Not quite. Studies have shown that the metabolism of someone who have been significantly obese for a number of years is permanently altered - they require about 15-20% fewer calories to maintain their non-obese weight than they would have if they had never become obese in the first place. And their metabolic parameters while they are holding that weight ARE identical to those of someone who literally IS starving to death. It makes no intuitive sense (after all, they aren’t starving at all, they are a normal weight), but that’s how their body reacts to the weight loss nonetheless. Add to that any cravings for the “addictive” foods, and it’s not so surprising that most people can’t sustain significant weight loss (defined as greater than 5-10% of their starting weight) indefinitely. Their own body is fighting against them, and it generally wins. Those who do succeed generally do so by developing the same sort of extreme eating discipline that anorexics use (which hardly qualifies as a healthy pattern of eating, regardless of the number of calories consumed).

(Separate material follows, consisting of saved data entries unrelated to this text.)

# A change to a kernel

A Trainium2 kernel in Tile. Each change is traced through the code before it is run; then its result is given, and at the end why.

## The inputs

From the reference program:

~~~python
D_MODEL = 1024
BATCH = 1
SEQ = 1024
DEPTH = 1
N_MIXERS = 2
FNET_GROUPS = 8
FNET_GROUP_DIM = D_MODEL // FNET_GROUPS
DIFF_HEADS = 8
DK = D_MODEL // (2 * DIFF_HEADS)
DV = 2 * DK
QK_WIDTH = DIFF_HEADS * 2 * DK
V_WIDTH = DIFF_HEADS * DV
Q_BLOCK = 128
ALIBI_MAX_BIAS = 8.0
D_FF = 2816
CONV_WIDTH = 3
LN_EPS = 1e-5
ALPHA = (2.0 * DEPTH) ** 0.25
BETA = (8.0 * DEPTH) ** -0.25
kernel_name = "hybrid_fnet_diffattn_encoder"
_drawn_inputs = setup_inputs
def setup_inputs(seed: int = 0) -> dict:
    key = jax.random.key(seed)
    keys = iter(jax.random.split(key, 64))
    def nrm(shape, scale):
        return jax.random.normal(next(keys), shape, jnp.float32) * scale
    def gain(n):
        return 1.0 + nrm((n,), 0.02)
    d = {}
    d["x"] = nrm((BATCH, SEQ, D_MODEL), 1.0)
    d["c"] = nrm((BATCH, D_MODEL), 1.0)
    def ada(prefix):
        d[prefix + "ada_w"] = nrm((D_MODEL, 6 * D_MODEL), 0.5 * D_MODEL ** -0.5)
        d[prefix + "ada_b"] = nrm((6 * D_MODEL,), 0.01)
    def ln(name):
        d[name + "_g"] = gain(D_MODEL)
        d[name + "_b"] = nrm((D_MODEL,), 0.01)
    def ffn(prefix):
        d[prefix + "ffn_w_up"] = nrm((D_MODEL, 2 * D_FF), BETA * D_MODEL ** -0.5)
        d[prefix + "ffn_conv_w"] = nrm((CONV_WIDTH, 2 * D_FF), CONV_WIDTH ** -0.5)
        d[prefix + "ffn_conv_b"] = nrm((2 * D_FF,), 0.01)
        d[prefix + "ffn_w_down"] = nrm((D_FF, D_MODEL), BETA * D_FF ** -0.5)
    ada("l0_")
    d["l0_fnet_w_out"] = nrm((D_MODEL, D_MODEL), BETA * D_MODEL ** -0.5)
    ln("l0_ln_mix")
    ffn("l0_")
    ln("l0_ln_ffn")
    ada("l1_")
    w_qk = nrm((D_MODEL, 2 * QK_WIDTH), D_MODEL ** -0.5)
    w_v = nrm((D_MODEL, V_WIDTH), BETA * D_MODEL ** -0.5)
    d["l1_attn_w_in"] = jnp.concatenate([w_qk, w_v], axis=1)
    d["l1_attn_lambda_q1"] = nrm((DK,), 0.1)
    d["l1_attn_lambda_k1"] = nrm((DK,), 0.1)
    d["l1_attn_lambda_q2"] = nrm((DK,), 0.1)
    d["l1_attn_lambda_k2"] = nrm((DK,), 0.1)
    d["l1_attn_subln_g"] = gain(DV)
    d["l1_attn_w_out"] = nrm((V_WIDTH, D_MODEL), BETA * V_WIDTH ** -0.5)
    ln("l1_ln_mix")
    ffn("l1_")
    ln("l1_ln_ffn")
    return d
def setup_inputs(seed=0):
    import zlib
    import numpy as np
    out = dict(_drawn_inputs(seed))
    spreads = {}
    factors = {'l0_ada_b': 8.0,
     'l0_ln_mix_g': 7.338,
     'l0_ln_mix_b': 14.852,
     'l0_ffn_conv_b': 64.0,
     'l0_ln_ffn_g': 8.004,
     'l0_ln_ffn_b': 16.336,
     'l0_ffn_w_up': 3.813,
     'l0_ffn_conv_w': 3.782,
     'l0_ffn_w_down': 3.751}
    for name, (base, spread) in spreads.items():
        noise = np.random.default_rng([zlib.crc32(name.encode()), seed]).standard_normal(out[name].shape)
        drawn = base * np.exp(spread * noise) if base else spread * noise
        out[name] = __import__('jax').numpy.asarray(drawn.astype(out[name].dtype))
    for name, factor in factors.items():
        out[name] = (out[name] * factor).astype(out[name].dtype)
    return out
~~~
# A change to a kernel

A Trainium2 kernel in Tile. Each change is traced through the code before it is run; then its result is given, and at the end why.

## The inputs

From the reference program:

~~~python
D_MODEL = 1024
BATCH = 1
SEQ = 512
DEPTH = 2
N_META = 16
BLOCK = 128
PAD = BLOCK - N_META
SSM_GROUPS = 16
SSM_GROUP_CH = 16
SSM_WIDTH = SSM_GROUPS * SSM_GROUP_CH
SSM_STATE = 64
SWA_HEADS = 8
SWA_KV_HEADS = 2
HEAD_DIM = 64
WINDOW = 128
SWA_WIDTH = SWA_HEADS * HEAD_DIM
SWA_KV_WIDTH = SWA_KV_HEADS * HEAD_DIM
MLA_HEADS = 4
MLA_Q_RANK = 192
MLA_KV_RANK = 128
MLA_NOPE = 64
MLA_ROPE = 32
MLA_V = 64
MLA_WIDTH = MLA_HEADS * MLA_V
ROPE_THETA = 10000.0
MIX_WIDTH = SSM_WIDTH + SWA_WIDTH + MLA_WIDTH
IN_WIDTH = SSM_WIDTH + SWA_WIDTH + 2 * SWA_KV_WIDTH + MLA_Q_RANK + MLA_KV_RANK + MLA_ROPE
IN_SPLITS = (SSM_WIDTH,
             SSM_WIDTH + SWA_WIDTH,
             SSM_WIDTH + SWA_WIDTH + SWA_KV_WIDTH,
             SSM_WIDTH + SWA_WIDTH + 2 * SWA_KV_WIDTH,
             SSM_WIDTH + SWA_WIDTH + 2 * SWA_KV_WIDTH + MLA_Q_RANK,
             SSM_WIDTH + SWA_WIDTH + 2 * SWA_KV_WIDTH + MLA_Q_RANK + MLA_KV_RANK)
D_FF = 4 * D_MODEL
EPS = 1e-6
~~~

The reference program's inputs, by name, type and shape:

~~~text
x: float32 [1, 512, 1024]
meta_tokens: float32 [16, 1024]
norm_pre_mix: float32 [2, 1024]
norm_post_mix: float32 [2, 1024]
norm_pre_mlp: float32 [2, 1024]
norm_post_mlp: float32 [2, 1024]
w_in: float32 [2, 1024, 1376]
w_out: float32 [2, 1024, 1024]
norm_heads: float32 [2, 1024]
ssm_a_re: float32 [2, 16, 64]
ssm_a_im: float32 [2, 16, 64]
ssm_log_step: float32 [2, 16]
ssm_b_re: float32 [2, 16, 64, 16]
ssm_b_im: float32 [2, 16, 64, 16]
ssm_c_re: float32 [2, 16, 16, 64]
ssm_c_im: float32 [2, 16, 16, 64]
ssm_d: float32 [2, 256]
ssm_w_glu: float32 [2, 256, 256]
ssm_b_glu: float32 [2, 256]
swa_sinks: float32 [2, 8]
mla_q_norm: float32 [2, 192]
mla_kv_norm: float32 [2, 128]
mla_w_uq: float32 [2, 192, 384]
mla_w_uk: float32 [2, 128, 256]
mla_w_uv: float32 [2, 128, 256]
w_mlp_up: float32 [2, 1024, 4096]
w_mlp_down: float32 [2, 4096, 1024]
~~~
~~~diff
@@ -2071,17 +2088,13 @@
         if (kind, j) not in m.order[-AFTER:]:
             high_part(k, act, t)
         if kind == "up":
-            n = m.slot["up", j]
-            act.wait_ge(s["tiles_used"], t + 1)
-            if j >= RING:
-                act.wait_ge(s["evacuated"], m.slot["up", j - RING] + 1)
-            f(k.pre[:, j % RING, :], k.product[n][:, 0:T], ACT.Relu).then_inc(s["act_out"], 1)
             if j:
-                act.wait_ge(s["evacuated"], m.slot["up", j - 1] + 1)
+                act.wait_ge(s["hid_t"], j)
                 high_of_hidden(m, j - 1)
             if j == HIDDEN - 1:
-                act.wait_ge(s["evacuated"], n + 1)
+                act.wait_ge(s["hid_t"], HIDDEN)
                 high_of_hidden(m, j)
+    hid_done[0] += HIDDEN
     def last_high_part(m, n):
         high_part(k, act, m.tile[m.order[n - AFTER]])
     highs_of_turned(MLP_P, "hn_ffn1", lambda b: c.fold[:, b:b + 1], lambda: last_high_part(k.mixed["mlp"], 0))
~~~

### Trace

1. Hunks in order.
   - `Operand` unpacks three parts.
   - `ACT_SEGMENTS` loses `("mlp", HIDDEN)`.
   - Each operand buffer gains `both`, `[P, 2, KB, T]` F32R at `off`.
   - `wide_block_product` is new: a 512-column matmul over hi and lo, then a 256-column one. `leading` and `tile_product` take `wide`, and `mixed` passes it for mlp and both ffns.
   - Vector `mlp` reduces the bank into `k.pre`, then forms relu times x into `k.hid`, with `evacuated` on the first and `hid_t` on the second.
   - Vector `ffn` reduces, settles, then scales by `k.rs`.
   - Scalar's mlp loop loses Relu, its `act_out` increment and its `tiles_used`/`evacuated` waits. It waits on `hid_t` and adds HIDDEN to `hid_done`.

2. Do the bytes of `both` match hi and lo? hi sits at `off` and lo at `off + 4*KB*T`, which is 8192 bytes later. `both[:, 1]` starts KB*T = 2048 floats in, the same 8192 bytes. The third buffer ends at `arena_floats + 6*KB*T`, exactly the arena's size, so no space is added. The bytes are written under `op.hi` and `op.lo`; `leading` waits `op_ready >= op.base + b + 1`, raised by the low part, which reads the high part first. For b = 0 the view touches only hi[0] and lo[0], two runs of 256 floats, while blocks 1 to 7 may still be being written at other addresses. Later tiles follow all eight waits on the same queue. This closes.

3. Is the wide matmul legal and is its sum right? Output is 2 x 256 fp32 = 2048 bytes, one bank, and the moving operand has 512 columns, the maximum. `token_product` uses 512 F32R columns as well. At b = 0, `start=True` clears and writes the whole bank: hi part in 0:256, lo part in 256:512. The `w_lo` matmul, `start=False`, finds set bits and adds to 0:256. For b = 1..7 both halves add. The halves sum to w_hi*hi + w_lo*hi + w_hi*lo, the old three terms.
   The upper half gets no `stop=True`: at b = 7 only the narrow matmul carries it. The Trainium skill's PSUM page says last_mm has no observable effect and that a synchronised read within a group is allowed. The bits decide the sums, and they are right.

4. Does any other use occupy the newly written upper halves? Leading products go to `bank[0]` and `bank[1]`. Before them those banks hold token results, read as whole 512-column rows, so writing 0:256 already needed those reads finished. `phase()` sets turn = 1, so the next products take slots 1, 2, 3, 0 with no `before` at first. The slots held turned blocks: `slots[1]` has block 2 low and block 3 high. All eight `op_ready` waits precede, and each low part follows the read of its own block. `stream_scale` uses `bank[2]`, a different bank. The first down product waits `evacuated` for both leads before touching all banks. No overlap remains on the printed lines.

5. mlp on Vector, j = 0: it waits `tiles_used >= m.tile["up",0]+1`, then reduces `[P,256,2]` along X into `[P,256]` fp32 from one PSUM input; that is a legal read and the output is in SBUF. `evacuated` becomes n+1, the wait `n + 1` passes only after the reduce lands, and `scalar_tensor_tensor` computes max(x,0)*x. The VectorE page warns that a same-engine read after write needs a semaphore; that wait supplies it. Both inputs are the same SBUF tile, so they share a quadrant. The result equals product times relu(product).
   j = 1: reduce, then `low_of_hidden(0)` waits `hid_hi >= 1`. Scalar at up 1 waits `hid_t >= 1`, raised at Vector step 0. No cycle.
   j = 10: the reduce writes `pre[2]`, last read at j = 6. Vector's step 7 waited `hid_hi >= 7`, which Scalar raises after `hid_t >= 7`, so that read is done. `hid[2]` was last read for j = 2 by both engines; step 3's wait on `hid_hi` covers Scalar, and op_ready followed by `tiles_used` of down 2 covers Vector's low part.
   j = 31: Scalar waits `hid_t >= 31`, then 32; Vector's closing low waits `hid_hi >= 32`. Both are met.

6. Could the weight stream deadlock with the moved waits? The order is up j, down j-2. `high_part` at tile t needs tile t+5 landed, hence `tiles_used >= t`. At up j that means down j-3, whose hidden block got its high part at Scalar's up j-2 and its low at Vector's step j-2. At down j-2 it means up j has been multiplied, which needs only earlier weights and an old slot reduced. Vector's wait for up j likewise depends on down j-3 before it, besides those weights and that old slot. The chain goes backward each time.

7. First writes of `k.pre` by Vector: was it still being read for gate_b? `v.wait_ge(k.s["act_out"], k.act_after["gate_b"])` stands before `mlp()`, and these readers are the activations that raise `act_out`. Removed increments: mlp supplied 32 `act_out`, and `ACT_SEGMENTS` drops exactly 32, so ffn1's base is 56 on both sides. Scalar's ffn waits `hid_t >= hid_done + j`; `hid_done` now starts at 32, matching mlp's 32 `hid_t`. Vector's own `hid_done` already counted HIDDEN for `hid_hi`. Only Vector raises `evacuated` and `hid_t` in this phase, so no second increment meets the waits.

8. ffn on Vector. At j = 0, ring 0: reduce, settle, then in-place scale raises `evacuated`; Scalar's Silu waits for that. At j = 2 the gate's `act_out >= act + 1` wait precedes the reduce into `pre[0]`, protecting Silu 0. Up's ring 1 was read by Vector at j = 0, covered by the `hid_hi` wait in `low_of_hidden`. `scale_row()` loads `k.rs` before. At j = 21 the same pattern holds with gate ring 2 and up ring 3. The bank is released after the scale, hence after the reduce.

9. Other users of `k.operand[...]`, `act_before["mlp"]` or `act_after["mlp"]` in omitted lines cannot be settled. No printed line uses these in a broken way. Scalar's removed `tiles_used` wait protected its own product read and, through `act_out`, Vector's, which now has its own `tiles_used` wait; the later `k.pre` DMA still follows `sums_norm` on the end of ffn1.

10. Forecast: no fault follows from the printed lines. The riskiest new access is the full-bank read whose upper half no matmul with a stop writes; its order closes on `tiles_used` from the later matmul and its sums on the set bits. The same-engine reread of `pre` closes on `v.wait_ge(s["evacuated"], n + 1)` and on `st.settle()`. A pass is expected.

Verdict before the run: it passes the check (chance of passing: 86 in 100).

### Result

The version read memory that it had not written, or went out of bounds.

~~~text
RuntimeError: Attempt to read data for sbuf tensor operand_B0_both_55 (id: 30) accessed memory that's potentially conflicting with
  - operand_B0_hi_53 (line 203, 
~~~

That’s why keeping kids from becoming obese in the first place is so very important. And to do that, we need to alter the general food environment in this country, so that it’s harder for kids to make bad food choices that offer short-term pleasure at the expense of long-term health. While public education can get us part of the way there, I don’t think it will get us all the way there. People generally choose short term-pleasure even at the cost of long-term pain, and children and teens especially can’t fully reason out the lifetime consequences of (for example) developing a soda habit.